27 de outubro de 2012

de certeza que algo se vai passar...

Pendia a cada passo. Na cara enrugada, a boca distendia-se num riso canalha e os olhos, que nunca fitavam ninguém, pareciam guardar uma névoa que alastrava como se constantemente chorassem lágrimas que nunca caíam [...]

Manuel da Fonseca, «Névoa», Aldeia Nova, 7.ª edição, Lisboa, Editorial Caminho, 1984, p. 81.

(imagem)

26 de outubro de 2012

LIBERDADE, Sophia de Mello Beyner Andresen

Aqui nesta praia onde
Não há nenhum vestígio de impureza,
Aqui onde há somente
Ondas tombando ininterruptamente,
Puro espaço e lúcida unidade,
Aqui o tempo apaixonadamente
Encontra a própria liberdade.

in Ana Hatherly, Caminhos da Moderna Poesia Portuguesa, Lisboa, Direcção-Geral do Ensino Primário, 1960, p. 41.

(lido na sessão de  de 12 de Outubro de 2012)

25 de outubro de 2012

OS NAVEGADORES, Sophia de Mello Breyner Andresen

Eles habitam entre um mastro e o vento.

Têm as mãos brancas de sal
E os ombros vermelhos de sol.

Os espantados peixes se aproximam
Com olhos de gelatina.

O mar manda florir seus roseirais de espuma.

No oceano infinito
Estão detidos num barco
E o barco tem um destino
Que os astros altos indicam.

in Ana Hatherly, Caminhos da Moderna Poesia Portuguesa, Lisboa, Direcção-Geral do Ensino Primário, 1960, p. 33.

(lido na sessão de  de 12 de Outubro de 2012)

15 de outubro de 2012

ANNO DOMINI 1348

Estive directamente envolvido na (a)parição do Anno Domini 1348 (Prémio Ferreira de Castro / 1989), por razões profissionais. Há mais de vinte anos já...
Releio-o passado todo este temp -- e que bem se porta o livro, que bem ele se aguenta! O que é ainda mais digno de registo, tendo esta sido a primeira obra de ficção publicada por Sérgio Luís de Carvalho, então um jovem medievalista sem nome na ficção, ao contrário do que hoje sucede.

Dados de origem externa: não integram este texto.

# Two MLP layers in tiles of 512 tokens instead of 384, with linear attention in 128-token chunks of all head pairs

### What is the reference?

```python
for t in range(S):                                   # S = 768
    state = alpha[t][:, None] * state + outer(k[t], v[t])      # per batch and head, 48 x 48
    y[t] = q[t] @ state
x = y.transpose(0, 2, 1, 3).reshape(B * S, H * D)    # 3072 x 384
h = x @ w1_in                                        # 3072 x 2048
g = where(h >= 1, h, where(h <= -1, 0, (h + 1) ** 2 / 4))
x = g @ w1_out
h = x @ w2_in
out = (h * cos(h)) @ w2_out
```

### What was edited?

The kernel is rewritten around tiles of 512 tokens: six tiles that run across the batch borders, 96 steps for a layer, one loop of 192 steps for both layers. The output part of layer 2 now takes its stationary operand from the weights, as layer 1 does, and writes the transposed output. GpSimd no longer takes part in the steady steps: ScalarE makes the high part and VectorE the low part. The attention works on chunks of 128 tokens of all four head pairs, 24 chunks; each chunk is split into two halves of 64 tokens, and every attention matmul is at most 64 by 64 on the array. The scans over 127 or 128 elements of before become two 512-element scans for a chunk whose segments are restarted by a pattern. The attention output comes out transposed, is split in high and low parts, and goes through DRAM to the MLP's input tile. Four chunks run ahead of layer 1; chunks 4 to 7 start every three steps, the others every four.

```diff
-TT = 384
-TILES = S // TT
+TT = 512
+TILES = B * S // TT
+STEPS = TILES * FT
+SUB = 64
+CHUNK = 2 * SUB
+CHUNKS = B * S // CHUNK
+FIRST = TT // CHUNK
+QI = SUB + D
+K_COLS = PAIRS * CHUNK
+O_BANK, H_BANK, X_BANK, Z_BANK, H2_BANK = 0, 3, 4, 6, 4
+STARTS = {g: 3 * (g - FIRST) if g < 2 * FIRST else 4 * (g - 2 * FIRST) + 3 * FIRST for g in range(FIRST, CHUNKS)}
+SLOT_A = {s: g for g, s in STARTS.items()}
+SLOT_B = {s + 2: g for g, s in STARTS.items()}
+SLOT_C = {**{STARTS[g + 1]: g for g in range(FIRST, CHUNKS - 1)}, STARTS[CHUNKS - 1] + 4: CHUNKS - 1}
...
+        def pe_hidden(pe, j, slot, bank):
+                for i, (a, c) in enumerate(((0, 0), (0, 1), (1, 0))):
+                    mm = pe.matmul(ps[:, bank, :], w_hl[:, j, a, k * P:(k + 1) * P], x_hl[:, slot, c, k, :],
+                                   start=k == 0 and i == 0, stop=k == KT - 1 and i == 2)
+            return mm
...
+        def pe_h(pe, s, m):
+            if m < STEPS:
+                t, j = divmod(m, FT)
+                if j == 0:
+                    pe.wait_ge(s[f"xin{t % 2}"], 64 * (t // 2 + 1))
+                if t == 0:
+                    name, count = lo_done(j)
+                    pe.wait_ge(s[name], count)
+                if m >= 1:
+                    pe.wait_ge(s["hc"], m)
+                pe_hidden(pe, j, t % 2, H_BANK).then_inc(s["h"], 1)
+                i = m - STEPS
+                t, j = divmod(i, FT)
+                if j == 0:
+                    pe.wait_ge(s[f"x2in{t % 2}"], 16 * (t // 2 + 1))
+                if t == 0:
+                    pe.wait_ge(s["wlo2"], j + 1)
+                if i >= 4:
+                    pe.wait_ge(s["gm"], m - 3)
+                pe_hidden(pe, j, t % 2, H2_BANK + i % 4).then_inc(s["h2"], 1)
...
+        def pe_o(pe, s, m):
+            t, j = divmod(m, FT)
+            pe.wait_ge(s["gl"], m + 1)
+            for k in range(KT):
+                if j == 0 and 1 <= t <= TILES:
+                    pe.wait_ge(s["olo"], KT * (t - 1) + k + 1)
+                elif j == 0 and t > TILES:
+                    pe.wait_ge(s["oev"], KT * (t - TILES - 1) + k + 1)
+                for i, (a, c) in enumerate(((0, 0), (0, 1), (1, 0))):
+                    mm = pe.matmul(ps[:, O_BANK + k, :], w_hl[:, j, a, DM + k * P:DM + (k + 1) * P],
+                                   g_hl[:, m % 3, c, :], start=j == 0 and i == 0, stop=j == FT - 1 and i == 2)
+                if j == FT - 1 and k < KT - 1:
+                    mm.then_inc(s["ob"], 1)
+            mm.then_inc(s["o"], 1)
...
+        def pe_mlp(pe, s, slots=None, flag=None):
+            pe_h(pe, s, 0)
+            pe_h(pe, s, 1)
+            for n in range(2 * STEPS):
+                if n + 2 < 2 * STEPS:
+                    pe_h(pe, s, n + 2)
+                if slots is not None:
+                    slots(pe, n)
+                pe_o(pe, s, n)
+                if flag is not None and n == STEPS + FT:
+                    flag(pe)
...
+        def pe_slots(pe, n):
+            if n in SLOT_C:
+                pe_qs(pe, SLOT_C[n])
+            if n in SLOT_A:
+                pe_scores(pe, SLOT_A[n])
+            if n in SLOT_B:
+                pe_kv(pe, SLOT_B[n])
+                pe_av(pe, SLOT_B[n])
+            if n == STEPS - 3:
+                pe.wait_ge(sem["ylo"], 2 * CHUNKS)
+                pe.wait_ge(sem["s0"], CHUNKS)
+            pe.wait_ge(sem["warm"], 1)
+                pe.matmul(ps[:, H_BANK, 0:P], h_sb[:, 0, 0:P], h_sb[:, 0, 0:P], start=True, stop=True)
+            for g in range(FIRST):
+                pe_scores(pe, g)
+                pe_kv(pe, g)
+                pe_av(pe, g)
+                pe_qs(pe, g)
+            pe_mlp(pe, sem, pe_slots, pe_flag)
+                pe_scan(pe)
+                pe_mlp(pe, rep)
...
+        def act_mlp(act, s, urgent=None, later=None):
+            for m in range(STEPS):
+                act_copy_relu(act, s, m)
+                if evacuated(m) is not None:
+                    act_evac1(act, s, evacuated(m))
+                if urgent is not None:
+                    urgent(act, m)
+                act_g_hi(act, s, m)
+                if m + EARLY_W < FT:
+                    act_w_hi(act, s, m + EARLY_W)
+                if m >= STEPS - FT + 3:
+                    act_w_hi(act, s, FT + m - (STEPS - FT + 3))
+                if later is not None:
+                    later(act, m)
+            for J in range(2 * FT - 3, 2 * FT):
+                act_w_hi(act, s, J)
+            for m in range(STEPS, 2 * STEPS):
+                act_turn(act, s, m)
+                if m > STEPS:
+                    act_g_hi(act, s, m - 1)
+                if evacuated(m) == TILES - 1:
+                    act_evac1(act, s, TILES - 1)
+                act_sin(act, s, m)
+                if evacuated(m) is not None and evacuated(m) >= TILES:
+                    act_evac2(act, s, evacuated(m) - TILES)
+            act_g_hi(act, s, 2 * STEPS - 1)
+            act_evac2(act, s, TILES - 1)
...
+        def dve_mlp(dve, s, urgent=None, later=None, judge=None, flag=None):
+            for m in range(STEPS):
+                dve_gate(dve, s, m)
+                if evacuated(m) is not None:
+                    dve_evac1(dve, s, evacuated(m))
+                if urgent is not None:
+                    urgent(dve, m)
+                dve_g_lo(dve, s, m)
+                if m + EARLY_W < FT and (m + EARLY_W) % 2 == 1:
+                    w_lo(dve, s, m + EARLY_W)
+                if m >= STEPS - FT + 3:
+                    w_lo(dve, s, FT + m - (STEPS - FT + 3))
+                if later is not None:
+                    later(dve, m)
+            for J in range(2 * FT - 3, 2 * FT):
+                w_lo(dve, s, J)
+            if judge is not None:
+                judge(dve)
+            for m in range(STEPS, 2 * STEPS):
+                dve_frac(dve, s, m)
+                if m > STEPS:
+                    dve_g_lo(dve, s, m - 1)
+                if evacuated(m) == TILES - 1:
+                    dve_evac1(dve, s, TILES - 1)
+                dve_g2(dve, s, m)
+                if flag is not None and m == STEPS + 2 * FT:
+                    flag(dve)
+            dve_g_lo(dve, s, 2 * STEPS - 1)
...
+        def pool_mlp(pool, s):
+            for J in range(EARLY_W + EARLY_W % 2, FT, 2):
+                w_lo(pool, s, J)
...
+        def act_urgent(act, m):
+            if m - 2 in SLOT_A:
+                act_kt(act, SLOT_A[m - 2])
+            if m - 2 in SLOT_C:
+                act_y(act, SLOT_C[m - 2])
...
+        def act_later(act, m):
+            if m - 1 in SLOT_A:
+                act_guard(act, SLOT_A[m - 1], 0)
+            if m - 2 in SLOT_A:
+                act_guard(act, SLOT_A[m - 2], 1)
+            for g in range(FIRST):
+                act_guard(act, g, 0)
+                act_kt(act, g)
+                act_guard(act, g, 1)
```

Em três penadas, o que registei no fim desta esplêndida releitura:
1) A história social e mental medieval está presente sem que o historiador surja como um intruso no trabalho do ficcionista. A informação é-nos dada (com fidedignidade, acrescento) currente calamo, afastando a desagradável sensação de ter sido despejada no meio da acção, por didactismo ou excesso de especialização. Não há aqui outro imperativo que não seja o da boa economia narrativa.
2)  O protagonista, João Lourenço, tabelião que realmente existiu em Sintra e foi vitimado pela Peste Negra, como o atesta a documentação da época (três fragmentos são publicados no final, em apêndice), passa a última semana de vida a redigir o testamento, pretexto para uma rememoração do tempo perdido: a infância, a aprendizagem do tabelionado, o amor, os acidentes em que a vida de todos nós é fértil.  É uma personagem com densidade psicológica; interpela Deus, e nesse diálogo evidencia-se uma moderna (e propositadamente anacrónica) consciência de individualidade -- como será moderna a consciência da humanidade do Outro que se verifica em relação aos judeus. A propósito, o episódio da judiaria de Sintra é um dos momentos do livro, que nunca baixa o patamar elevado em que o autor soube colocar a narrativa.
3) Sendo um romance, no que respeita à bibliografia sintrense, Anno Domini 1348 é uma obra que nela fundamente se inscreve. Não é impunemente que se recria o passado de um modo tão contemporâneo.

Transcrevo parte da crítica de Daniel Bermond, na revista Lire de Novembro de 2003 (Le Bestiaire Inachevé, na tradução francesa), que encontrei no sítio do escritor: «Transparece destas páginas fortes uma gravidade que sustenta a graça de um língua que poderia se a adas orações e dos salmos. Uma pequena obra-prima de uma austeridade sumptuosa.»

13 de outubro de 2012

"Atentai no dragão."*



Fresco de San Pietro al Monte, Civate, séc. XI.
(imagem)

* Sérgio Luís de Carvalho, Anno Domini 1348, Sintra, Câmara Municipal, 1990.

9 de outubro de 2012

5 de outubro de 2012

Diderot, 299

Denis Diderot nasceu em Langres, na Champagne, em 5 de Outubro de 1713.